The study is based on data collected from the US Department of Veterans Affairs (VA) healthcare databases. The authors compared outcomes among 231,899 people with a positive COVID-19 test and 605,014 with a negative COVID-19 test (test-negative control group) from Nov 1, 2021, to Dec 31, 2023. Patient records were examined for a battery of 65 different laboratory tests for infectious illnesses in the 30 days to 12 months following documented COVID-19 illness.
Almost 50% higher rate of non-COVID respiratory infections
Compared with the test-negative control group, participants with a positive COVID-19 test who were not admitted had significantly increased rates of outpatient diagnosis of bacterial, fungal, and viral infectious illnesses (risk ratio [RR], 1.17; 95% confidence interval [CI], 1.15 to 1.19), outpatient respiratory infections (RR, 1.46), and admission to hospital for infectious illnesses (RR, 1.41), including for sepsis and respiratory infections.
Those data translate to increased risk of 17%, 46%, and 41%, respectively.
Overall, non-hospitalized COVID patients had higher rates in 32% of the 65 laboratory-based outcomes compared to those who tested negative for SARS-CoV-2.
That rate jumped in hospitalized COVID-19 patients, who had higher rates of positive results in 71% of the examined laboratory tests, after accounting for multiple comparisons with the COVID-negative cohort.

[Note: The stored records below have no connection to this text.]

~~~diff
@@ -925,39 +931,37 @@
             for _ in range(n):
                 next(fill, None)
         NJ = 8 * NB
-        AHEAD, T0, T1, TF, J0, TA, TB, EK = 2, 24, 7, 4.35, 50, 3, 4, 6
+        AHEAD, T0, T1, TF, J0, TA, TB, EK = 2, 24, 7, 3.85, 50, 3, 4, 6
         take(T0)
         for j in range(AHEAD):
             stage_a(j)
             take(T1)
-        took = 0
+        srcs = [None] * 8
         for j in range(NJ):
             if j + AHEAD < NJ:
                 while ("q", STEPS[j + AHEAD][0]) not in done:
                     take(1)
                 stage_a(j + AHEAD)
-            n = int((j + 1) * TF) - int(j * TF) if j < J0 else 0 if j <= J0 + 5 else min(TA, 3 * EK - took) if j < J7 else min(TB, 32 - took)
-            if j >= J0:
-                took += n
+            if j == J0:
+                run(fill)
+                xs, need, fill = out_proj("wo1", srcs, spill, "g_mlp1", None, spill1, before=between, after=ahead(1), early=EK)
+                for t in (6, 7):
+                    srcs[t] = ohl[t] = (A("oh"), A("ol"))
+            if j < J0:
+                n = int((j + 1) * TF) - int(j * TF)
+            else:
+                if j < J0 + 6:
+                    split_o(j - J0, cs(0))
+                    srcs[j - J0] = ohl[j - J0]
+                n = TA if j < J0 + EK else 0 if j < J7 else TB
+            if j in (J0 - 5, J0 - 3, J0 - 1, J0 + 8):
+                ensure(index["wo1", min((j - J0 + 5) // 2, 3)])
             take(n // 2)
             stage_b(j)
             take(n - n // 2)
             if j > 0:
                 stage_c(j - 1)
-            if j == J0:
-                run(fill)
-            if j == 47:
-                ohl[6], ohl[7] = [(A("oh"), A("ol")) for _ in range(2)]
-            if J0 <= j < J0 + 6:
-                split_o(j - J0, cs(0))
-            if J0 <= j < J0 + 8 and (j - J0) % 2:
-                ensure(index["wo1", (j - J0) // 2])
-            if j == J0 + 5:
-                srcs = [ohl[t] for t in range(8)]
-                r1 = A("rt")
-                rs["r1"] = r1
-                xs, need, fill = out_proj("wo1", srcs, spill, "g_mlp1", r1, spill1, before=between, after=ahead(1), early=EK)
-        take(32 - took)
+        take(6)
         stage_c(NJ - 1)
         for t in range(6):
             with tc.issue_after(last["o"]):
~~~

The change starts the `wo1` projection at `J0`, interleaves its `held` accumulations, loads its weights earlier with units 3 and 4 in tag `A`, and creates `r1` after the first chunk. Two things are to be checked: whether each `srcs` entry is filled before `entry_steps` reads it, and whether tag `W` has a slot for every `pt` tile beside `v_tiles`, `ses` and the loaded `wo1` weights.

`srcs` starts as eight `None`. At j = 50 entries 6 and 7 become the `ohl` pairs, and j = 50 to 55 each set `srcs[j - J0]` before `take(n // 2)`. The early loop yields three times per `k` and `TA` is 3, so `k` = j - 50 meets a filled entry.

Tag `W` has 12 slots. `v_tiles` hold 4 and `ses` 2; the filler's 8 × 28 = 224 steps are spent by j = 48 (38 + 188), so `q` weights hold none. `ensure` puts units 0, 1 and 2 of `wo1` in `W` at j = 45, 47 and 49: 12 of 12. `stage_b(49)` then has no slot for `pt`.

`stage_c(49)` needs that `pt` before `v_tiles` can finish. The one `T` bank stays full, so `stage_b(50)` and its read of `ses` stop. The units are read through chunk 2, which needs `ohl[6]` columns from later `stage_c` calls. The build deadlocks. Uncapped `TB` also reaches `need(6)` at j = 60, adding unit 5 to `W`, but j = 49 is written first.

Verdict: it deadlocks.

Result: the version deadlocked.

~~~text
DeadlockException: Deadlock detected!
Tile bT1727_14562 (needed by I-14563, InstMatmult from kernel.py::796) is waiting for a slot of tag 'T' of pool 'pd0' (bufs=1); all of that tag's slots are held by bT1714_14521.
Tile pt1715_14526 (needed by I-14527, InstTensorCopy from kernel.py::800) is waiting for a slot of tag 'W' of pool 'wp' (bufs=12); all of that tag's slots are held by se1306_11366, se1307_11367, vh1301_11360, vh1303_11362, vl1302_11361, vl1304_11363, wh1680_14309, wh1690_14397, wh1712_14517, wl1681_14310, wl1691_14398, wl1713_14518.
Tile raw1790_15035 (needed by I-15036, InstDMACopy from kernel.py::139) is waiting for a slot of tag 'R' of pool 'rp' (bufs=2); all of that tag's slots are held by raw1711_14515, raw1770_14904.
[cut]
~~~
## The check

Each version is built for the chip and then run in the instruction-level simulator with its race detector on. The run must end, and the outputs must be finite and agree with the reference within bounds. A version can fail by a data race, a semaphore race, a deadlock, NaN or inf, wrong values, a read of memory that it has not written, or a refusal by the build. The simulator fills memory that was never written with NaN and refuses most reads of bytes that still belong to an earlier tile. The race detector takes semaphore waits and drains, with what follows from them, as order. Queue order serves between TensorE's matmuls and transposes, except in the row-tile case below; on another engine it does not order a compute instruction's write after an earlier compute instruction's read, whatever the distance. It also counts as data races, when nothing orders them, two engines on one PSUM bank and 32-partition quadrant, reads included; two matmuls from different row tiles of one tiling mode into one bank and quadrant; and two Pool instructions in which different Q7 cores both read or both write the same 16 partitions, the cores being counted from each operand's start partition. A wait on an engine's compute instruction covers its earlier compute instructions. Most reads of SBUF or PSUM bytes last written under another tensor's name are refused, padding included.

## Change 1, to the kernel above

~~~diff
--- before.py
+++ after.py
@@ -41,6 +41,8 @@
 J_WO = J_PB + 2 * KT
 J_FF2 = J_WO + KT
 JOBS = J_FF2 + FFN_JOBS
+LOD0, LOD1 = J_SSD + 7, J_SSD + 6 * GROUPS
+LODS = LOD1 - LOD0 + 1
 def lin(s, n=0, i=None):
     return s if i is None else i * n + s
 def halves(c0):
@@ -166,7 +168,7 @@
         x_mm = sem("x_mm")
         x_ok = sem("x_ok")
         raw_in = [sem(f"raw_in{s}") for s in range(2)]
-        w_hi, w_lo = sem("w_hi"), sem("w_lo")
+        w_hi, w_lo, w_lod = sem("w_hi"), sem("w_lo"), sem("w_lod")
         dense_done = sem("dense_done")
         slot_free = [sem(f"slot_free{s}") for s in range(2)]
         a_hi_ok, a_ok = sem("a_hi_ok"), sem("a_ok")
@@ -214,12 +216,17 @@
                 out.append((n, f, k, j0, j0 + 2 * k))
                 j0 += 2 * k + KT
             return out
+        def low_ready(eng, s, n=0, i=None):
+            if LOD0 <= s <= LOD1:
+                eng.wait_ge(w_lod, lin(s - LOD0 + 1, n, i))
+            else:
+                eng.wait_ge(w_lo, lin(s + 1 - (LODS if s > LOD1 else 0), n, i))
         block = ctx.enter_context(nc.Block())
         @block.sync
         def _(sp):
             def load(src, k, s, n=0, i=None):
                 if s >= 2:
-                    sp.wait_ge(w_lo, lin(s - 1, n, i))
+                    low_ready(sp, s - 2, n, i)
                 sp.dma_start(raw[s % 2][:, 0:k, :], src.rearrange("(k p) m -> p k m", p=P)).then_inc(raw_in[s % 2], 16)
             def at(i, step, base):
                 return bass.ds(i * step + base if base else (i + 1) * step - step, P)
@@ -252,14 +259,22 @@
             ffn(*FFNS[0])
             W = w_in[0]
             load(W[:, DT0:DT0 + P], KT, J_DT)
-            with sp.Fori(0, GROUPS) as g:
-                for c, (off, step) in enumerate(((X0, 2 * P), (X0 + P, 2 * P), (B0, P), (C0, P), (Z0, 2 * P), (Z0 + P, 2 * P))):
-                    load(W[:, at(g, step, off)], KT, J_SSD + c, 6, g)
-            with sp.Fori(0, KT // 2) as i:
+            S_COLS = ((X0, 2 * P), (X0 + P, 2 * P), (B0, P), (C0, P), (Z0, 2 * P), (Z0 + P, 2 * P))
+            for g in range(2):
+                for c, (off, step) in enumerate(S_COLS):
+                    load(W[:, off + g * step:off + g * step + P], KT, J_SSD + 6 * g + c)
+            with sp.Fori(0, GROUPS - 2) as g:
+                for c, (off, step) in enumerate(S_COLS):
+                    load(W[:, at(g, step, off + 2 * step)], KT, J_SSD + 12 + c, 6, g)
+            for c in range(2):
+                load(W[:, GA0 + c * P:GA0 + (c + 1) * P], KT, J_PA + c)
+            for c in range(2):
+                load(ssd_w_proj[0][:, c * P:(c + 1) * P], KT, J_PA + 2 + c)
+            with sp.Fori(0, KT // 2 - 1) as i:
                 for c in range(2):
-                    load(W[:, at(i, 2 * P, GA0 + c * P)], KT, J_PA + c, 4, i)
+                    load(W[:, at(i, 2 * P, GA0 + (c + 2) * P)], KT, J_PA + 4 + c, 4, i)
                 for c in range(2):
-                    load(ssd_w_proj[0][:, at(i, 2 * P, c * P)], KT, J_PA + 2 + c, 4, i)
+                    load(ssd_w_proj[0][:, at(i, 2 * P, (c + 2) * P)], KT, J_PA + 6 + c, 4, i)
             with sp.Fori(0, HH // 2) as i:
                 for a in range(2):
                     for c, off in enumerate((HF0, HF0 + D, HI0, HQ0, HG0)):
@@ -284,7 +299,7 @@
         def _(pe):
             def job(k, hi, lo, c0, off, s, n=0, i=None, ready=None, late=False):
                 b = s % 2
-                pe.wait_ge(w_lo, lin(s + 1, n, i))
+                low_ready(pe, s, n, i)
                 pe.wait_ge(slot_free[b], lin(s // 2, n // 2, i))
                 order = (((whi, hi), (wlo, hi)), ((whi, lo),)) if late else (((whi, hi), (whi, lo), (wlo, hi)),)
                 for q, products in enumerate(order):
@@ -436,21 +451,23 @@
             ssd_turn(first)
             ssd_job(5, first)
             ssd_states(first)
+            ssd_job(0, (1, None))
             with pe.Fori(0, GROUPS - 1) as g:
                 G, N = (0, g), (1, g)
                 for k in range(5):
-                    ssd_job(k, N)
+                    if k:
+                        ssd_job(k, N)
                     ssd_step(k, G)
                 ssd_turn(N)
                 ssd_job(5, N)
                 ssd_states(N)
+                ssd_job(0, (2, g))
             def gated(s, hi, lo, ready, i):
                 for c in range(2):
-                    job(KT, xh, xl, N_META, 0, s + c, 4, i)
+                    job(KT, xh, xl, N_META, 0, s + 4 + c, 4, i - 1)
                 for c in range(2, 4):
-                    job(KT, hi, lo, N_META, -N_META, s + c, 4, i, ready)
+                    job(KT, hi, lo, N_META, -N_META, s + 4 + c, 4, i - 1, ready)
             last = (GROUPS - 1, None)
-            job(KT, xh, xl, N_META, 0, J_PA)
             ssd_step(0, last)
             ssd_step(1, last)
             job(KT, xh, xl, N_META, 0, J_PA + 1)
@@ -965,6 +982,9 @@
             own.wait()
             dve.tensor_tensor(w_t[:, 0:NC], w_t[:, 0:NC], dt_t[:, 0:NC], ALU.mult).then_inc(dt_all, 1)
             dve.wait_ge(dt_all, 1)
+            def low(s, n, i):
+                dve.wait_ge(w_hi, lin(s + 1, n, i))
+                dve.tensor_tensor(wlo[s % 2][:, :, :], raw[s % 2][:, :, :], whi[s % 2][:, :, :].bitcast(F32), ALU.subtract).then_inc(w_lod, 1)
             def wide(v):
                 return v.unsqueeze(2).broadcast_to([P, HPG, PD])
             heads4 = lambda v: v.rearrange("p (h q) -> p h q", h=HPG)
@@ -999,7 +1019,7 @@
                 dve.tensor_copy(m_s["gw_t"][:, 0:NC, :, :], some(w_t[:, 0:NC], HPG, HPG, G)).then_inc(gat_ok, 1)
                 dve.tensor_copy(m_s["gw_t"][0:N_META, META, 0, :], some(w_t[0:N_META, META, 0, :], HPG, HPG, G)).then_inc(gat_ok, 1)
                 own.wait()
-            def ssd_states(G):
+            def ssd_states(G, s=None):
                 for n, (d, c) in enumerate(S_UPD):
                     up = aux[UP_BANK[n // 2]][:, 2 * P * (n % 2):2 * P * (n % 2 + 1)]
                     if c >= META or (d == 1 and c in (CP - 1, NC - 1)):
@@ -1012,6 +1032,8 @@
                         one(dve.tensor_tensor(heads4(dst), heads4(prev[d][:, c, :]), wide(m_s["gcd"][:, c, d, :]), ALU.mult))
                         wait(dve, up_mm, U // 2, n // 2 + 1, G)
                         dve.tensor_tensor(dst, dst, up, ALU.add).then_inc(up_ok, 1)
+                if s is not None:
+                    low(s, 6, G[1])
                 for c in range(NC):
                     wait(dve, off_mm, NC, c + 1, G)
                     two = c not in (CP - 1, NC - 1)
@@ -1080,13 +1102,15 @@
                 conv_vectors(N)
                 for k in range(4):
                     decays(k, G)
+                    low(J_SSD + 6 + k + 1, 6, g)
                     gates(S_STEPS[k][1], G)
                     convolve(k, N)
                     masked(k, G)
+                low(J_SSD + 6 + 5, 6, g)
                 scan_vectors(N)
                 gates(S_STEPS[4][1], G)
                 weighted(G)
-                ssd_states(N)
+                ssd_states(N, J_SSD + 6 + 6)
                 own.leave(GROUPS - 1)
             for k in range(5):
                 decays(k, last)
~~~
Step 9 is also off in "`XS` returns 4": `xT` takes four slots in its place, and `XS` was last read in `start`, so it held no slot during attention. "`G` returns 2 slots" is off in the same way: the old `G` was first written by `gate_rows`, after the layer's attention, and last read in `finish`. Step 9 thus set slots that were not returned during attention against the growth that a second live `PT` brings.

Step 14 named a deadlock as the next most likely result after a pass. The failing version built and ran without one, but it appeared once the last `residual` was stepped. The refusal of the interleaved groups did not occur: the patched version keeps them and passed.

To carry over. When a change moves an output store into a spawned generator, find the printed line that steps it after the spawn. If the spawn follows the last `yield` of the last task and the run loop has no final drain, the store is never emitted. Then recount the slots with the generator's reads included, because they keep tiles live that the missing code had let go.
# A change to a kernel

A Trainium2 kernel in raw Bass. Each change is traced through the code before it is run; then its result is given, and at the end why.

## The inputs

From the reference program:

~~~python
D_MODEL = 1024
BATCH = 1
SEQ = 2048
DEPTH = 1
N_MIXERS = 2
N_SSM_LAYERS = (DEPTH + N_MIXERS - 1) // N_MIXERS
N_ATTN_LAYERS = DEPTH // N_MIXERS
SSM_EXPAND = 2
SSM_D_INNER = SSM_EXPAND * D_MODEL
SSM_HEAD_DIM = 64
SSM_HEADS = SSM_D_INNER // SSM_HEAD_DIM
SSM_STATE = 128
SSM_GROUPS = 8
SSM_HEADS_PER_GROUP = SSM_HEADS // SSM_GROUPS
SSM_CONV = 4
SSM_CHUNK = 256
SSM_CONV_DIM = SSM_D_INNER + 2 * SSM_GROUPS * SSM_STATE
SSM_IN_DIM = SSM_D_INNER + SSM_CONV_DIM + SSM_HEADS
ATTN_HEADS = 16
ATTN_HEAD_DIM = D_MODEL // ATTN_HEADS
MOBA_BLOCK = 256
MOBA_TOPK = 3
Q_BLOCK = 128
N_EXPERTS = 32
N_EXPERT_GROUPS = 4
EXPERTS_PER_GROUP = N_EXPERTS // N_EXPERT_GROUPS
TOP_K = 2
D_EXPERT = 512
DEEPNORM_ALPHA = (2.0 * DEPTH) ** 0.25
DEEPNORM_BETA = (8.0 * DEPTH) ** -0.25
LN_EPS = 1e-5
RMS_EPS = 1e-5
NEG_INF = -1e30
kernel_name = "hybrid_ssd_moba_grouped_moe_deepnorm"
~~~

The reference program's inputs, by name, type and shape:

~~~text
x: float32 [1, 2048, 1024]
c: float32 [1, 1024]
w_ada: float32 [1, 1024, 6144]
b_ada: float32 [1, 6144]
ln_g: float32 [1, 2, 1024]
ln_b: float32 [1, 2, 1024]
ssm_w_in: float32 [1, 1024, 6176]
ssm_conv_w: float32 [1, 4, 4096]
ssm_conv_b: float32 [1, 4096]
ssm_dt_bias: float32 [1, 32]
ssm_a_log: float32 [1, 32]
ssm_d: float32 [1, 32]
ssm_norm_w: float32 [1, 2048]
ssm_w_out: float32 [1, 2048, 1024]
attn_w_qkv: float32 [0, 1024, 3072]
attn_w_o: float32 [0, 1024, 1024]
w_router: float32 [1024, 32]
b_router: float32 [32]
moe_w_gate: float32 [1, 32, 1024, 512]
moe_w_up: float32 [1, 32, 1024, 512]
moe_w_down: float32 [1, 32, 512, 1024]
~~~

COVID may alter immune function
To further analyze the association between COVID-19 and subsequent infections, the authors compared people admitted to the hospital for seasonal influenza (3,293) and those admitted for COVID-19 (12,450) in the VA database and found that COVID patients had higher rates of admission to hospital for infectious illnesses (RR, 1.24), admission to hospital for sepsis (RR 1.35), and in-hospital use of antimicrobials (RR, 1.23).
In a commentary on the study, Gabriel Chodick, PhD, MHA, from Tel Aviv University, said these findings are important because they show that, even among patients with only moderate infection, COVID-19 seems to alter the immune system and make patients more vulnerable to future illnesses.
These findings have important implications for understanding the potential impact of COVID-19 on long-term immune function and susceptibility to pathogens.
"These findings have important implications for understanding the potential impact of COVID-19 on long-term immune function and susceptibility to pathogens," Chodick writes. "The evidence suggests effects extending beyond the acute phase of infection, affecting even mild cases."